Season/spoilers: Happens right after the movie so no ep spoilers just the movie

Category: Romance/Angst

Pairings: Jack/Sara

Summary: A song brings back Jack's memories of Sara

Content Warnings: There are a couple of swear words and Jack hurts his hand.

Comments: So this is my first song based fic. The song is She's in love with a boy by Trisha Yearwood. Hope it goes over well.
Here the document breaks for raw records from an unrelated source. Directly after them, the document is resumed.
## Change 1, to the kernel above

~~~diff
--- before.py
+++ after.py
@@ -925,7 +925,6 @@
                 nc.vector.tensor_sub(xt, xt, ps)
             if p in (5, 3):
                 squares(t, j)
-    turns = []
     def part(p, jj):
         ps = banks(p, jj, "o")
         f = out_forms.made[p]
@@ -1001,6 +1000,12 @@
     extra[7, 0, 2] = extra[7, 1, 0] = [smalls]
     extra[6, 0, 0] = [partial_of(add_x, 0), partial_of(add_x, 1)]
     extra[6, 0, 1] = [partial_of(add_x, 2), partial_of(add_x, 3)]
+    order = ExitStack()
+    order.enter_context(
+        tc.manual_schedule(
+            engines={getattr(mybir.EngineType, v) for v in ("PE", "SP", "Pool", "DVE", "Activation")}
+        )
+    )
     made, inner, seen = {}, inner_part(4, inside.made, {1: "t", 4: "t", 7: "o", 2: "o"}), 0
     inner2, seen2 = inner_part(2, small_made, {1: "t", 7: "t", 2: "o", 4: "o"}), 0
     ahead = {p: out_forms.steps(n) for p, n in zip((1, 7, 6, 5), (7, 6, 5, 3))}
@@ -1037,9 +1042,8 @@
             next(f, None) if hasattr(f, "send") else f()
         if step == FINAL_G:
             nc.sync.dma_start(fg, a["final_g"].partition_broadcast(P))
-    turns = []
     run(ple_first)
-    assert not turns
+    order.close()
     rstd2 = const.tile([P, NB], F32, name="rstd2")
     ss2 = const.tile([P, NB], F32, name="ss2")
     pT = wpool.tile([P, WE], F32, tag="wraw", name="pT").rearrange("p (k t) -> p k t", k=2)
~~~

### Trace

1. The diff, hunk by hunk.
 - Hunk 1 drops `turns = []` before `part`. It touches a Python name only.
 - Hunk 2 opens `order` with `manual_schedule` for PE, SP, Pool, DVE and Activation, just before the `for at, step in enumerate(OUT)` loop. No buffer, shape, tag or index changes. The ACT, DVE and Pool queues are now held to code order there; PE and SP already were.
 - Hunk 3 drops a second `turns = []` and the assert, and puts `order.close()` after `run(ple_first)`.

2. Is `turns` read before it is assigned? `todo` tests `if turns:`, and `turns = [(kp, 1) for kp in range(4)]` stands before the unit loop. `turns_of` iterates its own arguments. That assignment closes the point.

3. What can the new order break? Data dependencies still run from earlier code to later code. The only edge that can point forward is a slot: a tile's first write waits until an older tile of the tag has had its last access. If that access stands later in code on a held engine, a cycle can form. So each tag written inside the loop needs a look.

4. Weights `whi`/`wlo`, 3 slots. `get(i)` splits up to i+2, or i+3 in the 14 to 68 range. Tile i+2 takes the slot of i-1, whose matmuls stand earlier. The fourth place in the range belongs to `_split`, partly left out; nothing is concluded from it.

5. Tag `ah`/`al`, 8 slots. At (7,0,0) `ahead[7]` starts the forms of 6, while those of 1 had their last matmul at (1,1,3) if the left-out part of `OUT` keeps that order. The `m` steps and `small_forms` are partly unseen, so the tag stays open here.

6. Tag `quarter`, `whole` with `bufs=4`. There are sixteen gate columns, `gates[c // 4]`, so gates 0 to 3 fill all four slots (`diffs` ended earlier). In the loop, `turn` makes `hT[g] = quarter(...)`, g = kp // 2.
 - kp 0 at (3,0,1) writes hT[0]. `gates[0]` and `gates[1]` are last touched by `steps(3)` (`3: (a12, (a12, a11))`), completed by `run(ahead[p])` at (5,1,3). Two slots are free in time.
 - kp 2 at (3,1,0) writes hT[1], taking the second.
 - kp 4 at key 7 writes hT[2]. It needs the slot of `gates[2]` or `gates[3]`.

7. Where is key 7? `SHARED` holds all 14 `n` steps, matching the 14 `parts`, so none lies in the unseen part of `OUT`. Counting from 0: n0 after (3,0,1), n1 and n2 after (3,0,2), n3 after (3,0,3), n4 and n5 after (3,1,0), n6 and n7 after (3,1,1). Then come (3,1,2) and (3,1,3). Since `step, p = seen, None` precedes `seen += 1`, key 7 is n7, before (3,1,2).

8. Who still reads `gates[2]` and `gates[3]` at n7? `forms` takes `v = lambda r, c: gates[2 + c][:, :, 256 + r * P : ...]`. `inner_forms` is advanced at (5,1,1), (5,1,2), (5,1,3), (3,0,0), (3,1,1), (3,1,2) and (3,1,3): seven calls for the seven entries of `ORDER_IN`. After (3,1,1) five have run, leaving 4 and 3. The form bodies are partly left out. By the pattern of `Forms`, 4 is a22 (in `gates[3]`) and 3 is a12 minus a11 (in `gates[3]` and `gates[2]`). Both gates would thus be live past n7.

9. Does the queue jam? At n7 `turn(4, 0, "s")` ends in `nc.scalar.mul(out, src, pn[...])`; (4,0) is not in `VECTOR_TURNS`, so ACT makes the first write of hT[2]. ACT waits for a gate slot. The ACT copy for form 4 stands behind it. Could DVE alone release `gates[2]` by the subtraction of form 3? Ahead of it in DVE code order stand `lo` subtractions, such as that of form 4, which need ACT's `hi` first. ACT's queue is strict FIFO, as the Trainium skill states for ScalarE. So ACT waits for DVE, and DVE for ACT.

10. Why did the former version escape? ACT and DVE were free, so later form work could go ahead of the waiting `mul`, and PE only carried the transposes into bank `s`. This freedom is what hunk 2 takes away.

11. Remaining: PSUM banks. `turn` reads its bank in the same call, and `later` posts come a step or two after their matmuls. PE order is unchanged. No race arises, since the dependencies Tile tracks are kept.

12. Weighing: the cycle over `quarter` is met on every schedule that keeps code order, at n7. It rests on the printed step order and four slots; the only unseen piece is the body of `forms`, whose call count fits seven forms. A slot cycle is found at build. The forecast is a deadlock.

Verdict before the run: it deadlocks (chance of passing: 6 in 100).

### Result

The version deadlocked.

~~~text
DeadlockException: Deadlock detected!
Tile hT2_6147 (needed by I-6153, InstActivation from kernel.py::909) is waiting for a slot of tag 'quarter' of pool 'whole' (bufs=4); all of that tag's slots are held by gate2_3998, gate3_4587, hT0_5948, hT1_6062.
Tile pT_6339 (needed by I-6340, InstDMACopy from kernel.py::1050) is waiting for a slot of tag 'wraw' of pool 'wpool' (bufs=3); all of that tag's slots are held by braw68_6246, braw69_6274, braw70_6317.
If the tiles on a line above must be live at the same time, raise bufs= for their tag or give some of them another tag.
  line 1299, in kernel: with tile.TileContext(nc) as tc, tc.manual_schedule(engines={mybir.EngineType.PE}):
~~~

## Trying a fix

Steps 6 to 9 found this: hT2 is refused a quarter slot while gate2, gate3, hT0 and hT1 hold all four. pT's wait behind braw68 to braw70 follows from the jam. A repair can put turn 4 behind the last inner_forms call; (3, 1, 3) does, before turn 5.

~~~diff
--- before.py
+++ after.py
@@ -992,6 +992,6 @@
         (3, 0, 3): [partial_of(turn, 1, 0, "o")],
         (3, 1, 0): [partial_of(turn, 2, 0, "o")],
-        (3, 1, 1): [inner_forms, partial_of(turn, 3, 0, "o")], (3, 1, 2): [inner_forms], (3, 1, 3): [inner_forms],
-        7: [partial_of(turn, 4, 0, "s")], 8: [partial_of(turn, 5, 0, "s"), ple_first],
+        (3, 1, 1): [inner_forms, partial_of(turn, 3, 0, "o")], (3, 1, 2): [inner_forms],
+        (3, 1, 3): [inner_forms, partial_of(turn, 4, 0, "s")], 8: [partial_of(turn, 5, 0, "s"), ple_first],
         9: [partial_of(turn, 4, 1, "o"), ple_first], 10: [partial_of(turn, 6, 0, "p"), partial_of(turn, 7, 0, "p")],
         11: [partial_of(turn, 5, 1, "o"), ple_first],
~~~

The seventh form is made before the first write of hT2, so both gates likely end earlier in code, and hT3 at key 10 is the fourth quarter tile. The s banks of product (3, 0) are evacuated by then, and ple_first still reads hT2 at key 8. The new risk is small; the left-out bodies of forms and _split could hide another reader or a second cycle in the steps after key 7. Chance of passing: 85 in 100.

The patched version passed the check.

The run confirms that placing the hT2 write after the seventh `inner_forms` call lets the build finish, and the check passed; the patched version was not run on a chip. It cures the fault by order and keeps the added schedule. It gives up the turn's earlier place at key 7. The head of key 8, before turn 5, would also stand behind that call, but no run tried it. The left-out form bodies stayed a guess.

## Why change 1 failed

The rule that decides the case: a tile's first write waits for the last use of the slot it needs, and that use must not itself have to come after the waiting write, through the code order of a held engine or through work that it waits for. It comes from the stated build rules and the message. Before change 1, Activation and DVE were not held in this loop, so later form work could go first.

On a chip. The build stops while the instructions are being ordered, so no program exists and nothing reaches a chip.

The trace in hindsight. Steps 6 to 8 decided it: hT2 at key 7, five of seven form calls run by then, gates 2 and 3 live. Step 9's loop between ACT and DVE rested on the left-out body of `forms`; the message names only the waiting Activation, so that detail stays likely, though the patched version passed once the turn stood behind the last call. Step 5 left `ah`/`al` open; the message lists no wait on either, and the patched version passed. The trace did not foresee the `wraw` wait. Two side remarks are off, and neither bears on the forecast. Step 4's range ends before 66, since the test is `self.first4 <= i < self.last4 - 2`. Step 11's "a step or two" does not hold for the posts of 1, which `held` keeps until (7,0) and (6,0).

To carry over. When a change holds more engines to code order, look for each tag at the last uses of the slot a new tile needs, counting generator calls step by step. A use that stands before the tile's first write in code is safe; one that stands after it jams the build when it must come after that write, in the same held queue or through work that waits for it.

Jack O'Neill climbed out of the shower. After wrapping a towel around his waist he headed towards his locker toweling his newly military short hair dry. He'd let it grow longer since Charlie had died and had cut it short again when the higher ups came knocking to send him on a suicide mission.

He had already decided what to do with his new found acceptance with life. He had been debriefed on the Abydos mission feeding General West the information he wanted to hear. He hadn't lied… too much. Ra was dead, blown up by the warhead, he had just left out that the population of the planet had survived and that Jackson still lived.

Jack smiled at that. It was good that the geeky archeologist had found some measure of happiness. If anyone had deserved it, it was Daniel. Daniel had given him a new reason to go on, allowed him to find a new purpose to his life.

After the debriefing he had instantly tendered his resignation. There was nothing the military had to offer. Nothing could compare to the adrenaline ride of the Stargate and that was buried now. The Abydonians had seen to that. Jack had made Daniel promise before he had returned through with the rest of his team. No, he was going home to Sara. He was going to do what she had been pleading him to do since Charlie had died. Talk.

So it was with determination in his eyes that he set his sights towards home and his wife.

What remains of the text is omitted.